*** Opening of RECORDED INFORMATION ***
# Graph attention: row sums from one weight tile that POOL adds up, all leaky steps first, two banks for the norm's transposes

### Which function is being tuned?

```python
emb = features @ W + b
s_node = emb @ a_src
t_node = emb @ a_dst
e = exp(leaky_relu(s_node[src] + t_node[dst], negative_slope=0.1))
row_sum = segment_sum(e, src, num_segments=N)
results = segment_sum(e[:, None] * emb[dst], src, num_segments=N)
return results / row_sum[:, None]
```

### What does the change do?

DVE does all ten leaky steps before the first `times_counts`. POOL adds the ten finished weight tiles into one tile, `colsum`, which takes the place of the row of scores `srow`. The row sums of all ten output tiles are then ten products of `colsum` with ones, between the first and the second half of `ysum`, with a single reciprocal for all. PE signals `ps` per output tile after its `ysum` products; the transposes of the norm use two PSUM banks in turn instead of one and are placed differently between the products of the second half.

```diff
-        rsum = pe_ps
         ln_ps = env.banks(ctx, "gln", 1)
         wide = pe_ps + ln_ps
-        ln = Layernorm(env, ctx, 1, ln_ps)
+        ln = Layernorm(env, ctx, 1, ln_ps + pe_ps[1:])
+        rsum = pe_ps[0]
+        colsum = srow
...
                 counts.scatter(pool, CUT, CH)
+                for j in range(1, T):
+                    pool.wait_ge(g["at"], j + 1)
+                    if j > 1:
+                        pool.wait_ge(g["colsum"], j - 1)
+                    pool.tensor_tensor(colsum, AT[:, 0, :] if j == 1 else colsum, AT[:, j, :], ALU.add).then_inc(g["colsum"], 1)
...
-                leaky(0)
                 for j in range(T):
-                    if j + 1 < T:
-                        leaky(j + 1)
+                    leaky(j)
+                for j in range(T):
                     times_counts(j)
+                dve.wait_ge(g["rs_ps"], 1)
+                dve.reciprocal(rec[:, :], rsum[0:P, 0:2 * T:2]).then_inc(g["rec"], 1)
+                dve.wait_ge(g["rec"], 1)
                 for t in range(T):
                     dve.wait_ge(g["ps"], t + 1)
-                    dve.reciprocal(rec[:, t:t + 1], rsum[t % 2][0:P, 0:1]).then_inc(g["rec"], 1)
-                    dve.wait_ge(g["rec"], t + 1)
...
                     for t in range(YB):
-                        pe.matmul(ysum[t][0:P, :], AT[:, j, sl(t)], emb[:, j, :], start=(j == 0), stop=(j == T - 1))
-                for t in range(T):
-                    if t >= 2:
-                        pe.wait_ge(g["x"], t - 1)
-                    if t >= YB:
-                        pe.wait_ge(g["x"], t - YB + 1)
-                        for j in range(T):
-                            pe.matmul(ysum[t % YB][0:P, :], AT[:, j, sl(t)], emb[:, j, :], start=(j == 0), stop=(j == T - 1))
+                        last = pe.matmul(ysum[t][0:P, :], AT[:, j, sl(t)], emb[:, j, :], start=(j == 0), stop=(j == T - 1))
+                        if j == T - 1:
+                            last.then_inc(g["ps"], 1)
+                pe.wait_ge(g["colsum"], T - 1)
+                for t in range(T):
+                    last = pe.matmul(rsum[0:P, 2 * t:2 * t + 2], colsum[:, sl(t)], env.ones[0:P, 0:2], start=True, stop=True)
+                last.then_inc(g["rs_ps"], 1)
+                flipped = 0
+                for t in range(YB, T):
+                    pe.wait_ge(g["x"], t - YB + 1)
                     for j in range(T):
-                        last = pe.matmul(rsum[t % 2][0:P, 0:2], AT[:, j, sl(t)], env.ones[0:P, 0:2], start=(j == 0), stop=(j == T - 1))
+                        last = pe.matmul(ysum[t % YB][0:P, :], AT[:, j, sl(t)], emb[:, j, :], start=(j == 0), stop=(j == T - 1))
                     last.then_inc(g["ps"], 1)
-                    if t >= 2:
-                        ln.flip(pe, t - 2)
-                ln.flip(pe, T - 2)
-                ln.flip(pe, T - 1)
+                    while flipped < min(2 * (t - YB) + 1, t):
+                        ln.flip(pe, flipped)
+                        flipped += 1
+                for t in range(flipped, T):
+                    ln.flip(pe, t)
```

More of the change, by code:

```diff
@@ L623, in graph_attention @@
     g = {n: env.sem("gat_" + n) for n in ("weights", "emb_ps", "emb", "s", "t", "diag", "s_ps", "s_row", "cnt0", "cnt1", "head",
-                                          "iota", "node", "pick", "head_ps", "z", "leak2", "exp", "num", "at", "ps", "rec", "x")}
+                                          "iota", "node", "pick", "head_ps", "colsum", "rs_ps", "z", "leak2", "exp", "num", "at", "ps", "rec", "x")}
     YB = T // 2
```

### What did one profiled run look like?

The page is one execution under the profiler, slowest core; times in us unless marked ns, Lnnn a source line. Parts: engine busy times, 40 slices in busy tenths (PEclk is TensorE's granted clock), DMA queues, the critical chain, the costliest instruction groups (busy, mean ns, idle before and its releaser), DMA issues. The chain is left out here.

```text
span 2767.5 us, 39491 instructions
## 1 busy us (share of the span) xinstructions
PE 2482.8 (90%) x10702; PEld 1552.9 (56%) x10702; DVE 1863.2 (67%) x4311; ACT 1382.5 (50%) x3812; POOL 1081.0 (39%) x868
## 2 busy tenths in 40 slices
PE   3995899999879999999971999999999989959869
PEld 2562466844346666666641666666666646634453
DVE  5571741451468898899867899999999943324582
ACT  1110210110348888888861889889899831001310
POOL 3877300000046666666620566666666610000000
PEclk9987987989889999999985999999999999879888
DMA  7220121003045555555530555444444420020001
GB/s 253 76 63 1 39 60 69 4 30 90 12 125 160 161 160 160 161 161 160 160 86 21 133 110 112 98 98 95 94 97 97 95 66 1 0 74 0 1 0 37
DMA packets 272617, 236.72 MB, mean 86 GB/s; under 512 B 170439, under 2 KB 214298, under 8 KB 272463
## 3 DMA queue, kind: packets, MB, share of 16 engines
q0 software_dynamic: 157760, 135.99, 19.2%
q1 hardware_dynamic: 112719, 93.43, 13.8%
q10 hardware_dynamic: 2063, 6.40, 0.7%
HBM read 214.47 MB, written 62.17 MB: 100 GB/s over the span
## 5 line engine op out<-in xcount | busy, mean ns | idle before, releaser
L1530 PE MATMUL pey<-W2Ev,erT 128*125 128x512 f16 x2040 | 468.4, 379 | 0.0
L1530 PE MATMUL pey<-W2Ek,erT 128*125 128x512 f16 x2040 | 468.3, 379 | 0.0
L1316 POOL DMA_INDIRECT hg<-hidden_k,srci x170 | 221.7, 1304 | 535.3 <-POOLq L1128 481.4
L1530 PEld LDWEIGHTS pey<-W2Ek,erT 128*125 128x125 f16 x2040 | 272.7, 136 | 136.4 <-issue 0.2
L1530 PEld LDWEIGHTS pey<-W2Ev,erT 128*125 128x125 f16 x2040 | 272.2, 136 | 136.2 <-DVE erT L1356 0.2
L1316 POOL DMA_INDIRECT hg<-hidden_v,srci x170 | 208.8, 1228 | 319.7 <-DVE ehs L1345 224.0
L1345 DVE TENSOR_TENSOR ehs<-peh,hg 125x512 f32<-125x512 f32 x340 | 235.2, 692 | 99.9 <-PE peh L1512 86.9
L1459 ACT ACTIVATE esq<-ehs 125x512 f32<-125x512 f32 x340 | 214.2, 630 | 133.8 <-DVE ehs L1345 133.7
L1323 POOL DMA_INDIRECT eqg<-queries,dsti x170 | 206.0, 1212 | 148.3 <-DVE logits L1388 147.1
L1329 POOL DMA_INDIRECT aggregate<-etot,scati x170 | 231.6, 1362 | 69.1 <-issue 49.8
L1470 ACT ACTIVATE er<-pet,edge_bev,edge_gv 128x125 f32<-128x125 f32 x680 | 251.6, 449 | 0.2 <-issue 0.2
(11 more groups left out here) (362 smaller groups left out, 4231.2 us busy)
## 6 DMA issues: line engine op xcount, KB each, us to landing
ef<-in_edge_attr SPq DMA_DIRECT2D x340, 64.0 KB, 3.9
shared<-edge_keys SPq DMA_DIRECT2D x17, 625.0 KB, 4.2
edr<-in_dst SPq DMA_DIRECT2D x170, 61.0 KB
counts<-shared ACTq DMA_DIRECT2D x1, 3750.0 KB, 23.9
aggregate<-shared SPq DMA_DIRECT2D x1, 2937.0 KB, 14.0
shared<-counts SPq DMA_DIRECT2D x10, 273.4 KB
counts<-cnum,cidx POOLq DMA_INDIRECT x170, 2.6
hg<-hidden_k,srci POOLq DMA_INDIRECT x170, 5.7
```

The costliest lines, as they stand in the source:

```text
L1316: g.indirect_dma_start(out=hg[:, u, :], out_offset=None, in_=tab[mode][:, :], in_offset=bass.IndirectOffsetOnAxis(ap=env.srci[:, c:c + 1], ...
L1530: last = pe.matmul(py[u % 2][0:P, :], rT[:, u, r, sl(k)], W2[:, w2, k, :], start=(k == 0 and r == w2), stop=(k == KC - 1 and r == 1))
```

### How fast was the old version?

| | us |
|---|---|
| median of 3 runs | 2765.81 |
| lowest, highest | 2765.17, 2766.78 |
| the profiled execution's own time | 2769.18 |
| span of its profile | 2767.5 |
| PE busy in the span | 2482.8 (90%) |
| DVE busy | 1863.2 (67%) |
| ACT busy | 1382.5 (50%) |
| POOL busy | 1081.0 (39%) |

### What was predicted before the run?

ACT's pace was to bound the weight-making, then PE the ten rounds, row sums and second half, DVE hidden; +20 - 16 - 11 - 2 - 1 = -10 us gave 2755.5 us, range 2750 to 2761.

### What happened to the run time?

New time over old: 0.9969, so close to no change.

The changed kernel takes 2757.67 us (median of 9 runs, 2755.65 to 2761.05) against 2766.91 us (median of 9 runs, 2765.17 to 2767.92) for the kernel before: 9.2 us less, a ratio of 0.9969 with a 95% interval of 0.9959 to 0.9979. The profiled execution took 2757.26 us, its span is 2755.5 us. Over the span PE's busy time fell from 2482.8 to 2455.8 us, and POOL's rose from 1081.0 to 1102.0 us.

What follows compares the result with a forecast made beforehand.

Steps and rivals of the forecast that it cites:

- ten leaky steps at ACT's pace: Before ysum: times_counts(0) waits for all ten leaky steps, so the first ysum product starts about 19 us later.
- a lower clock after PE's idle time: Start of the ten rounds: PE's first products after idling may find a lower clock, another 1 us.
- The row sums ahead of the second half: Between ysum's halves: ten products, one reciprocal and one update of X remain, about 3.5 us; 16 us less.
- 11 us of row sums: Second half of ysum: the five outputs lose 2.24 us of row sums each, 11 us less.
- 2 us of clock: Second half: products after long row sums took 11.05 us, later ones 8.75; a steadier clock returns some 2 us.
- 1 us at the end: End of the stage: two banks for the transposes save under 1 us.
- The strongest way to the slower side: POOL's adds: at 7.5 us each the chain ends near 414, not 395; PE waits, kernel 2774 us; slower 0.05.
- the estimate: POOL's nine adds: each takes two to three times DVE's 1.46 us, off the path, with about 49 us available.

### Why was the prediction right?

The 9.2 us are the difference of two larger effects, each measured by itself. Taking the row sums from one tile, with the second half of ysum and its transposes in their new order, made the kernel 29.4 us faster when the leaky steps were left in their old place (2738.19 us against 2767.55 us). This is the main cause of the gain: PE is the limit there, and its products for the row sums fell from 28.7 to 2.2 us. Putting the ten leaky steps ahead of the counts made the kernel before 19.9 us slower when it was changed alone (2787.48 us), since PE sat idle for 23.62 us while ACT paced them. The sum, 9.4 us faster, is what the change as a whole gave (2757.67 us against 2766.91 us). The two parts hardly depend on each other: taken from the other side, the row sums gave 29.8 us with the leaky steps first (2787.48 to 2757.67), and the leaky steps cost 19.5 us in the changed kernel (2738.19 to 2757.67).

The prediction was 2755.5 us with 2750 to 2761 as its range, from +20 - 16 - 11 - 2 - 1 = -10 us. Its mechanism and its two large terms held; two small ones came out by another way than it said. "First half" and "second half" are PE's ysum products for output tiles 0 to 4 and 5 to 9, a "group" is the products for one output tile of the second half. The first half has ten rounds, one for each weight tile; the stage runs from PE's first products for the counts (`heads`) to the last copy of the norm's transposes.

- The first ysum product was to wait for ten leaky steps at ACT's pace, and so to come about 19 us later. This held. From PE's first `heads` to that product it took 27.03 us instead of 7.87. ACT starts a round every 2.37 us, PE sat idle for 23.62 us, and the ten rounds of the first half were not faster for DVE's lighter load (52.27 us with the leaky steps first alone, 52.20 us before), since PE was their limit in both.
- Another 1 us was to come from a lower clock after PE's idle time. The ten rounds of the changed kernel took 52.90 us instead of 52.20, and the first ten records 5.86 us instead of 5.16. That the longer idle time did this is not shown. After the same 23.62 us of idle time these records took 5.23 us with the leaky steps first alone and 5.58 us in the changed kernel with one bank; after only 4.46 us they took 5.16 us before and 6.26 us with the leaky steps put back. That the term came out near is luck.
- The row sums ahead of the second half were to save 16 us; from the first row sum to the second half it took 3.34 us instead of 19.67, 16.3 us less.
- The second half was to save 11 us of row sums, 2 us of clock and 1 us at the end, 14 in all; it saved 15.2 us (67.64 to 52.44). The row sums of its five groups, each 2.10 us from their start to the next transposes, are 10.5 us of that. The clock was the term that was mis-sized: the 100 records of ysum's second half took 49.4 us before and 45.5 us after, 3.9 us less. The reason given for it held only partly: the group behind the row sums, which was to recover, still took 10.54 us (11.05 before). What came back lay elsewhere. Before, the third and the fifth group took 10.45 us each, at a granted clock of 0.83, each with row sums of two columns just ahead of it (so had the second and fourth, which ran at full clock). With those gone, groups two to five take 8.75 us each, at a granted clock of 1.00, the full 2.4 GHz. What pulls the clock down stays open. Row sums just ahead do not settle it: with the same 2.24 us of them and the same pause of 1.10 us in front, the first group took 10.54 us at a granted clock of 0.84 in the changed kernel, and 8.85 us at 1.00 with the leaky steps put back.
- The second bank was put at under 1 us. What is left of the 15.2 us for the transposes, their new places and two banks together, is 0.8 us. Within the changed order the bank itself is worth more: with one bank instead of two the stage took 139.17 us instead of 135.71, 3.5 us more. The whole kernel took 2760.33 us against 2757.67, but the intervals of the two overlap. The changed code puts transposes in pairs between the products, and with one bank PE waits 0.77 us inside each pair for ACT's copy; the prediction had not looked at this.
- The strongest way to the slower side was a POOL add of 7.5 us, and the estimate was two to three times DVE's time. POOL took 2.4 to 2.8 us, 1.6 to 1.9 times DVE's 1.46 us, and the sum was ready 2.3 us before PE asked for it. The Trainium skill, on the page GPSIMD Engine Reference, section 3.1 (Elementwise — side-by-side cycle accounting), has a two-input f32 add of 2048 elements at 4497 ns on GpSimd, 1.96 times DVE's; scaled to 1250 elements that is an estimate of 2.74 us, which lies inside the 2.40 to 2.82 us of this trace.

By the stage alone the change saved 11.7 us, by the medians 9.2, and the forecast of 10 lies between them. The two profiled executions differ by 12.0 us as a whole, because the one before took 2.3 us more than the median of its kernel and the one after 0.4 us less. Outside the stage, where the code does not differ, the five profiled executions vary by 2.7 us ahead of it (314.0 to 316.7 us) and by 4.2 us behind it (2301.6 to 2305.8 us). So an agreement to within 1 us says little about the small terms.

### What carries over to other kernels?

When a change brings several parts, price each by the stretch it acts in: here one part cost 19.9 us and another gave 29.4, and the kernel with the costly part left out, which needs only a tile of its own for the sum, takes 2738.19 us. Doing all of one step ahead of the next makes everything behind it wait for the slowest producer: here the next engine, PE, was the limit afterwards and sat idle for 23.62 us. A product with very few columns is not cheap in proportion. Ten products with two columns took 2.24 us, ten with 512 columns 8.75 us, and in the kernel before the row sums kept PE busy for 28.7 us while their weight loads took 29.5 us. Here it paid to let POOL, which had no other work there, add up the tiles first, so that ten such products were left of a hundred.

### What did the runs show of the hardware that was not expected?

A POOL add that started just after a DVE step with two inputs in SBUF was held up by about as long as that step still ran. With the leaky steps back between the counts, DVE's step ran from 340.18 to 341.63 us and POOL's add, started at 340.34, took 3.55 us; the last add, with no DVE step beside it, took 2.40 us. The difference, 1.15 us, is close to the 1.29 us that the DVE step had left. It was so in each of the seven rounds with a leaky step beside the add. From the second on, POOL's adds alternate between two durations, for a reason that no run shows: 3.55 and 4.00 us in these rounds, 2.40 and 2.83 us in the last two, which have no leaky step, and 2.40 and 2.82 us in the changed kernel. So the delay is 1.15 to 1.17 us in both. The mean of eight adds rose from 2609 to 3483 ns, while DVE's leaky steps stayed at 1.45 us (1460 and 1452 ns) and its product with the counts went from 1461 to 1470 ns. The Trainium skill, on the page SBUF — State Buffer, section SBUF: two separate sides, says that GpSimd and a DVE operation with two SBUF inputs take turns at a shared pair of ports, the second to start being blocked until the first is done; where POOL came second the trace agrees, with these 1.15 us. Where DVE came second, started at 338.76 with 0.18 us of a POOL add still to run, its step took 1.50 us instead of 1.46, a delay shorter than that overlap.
*** Close of RECORDED INFORMATION ***
(WORK TASK) Taking the line with "### How fast was the old version?" as the first and the line with "### What was predicted before the run?" as the last, retype that stretch of the data above exactly, with no other lines.

(ANSWER)
### How fast was the old version?

| | us |
|---|---|
| median of 3 runs | 2765.81 |
| lowest, highest | 2765.17, 2766.78 |
| the profiled execution's own time | 2769.18 |
| span of its profile | 2767.5 |
| PE busy in the span | 2482.8 (90%) |
| DVE busy | 1863.2 (67%) |
| ACT busy | 1382.5 (50%) |
| POOL busy | 1081.0 (39%) |

### What was predicted before the run?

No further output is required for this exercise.